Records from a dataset

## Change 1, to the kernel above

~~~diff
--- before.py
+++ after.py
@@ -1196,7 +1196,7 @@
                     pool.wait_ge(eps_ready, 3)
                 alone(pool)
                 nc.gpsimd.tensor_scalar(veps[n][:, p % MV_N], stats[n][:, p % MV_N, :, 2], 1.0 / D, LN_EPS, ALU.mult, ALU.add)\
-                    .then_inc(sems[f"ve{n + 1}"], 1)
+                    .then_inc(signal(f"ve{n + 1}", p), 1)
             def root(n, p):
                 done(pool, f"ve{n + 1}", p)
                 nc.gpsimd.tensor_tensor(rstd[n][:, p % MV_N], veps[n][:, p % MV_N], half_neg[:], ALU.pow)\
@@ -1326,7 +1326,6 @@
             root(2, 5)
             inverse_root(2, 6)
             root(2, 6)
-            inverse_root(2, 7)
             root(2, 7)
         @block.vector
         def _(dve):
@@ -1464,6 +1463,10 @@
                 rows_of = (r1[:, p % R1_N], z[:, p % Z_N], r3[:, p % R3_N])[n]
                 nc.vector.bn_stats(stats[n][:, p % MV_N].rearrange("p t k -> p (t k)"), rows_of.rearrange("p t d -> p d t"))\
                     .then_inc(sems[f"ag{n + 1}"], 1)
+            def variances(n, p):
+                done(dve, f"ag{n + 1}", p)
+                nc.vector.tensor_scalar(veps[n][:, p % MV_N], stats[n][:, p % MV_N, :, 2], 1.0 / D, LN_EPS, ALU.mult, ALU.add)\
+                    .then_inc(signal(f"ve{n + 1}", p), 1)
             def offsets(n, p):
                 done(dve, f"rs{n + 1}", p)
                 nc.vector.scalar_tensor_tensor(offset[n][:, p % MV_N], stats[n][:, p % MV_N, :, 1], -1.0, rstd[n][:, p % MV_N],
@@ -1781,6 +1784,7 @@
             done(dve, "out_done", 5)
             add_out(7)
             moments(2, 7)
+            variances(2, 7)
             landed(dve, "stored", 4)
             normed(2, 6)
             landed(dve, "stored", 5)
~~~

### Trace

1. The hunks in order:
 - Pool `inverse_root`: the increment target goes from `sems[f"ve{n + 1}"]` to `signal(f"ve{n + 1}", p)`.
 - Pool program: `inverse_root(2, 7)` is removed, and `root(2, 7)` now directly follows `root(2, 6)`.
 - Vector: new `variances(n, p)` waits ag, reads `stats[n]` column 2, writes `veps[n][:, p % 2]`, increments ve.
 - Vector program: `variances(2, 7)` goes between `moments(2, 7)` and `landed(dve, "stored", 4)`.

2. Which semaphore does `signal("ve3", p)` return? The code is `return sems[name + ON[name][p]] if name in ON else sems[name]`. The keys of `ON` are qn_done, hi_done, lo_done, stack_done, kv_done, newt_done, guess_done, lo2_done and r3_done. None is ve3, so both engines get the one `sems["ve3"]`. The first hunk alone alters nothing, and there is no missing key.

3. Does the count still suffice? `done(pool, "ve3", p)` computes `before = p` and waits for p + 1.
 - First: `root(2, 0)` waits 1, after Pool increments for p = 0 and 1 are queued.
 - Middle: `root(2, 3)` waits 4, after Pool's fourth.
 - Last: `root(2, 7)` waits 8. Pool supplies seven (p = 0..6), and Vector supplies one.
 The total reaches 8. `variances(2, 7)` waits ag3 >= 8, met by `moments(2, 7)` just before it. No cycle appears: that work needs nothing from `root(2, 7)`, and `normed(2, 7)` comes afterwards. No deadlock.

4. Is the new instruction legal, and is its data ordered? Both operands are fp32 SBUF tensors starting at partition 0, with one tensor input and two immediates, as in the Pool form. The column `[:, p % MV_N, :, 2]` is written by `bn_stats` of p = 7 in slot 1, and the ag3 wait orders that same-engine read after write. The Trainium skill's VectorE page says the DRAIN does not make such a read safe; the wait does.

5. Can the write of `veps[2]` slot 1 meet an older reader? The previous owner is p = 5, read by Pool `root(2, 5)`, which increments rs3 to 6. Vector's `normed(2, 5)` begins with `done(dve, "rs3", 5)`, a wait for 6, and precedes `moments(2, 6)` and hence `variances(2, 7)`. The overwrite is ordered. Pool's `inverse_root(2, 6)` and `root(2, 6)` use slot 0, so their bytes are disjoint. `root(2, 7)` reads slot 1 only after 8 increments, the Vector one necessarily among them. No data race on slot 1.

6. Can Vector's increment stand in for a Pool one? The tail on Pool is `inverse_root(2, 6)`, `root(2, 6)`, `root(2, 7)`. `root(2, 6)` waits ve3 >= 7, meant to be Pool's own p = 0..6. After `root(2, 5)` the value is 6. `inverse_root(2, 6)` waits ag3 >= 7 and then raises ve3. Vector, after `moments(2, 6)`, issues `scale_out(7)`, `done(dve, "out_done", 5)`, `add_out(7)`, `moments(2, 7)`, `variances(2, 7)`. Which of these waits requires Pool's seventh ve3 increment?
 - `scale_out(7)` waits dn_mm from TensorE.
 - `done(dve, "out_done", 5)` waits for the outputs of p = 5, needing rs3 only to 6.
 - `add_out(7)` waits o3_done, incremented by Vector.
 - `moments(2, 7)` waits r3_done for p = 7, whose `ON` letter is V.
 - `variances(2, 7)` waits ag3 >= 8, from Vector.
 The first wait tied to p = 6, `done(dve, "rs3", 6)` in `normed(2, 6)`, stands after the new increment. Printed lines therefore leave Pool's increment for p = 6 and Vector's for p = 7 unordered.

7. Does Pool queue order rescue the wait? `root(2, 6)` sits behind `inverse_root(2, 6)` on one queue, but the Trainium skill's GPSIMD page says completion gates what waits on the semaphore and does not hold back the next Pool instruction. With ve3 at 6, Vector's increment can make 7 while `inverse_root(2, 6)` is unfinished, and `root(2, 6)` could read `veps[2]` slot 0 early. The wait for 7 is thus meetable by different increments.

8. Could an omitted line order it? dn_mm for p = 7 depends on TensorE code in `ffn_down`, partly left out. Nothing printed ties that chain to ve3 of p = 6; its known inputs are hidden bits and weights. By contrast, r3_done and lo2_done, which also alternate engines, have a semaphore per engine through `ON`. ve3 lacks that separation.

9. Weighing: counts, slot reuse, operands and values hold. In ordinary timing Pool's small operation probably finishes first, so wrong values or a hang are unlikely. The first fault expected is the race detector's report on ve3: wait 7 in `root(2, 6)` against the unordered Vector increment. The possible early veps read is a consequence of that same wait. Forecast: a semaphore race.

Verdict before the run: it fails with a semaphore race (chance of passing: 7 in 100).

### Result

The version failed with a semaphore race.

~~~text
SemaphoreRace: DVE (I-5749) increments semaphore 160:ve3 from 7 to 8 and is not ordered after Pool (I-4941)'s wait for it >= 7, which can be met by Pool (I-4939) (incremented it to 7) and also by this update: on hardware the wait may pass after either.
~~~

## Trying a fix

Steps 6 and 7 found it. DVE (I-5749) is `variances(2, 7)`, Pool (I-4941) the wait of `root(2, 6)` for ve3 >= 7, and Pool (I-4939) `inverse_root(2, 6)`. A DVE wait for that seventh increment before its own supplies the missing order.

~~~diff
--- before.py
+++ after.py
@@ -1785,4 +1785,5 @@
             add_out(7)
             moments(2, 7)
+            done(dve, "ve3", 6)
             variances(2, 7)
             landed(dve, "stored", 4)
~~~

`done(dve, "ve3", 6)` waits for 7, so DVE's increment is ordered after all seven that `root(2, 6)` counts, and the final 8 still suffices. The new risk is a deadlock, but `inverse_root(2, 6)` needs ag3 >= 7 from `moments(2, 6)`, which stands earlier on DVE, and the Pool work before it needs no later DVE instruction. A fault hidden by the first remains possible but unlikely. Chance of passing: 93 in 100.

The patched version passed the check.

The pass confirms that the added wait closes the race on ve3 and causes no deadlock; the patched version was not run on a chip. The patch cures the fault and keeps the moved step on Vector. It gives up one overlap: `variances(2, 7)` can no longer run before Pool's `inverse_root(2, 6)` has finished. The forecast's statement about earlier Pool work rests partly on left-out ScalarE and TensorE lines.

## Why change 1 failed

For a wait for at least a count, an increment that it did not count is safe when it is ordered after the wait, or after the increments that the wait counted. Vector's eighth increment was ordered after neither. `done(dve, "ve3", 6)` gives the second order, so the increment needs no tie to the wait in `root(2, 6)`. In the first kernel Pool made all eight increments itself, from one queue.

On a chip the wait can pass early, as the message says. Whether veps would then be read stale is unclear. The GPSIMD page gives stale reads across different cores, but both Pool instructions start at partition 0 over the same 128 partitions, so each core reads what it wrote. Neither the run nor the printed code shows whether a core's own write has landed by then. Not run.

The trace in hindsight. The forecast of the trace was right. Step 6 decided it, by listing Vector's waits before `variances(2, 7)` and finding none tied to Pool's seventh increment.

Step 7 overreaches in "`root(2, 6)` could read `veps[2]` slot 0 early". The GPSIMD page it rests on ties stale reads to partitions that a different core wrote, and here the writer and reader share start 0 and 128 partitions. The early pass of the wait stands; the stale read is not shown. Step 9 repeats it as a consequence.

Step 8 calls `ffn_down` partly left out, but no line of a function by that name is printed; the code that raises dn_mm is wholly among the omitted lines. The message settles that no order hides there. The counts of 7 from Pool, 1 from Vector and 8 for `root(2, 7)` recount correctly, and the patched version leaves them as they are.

**Your task:**
Filter the records above for "supplies" and copy every matching line.

**Response to the task:**
 - Last: `root(2, 7)` waits 8. Pool supplies seven (p = 0..6), and Vector supplies one.
Steps 6 and 7 found it. DVE (I-5749) is `variances(2, 7)`, Pool (I-4941) the wait of `root(2, 6)` for ve3 >= 7, and Pool (I-4939) `inverse_root(2, 6)`. A DVE wait for that seventh increment before its own supplies the missing order.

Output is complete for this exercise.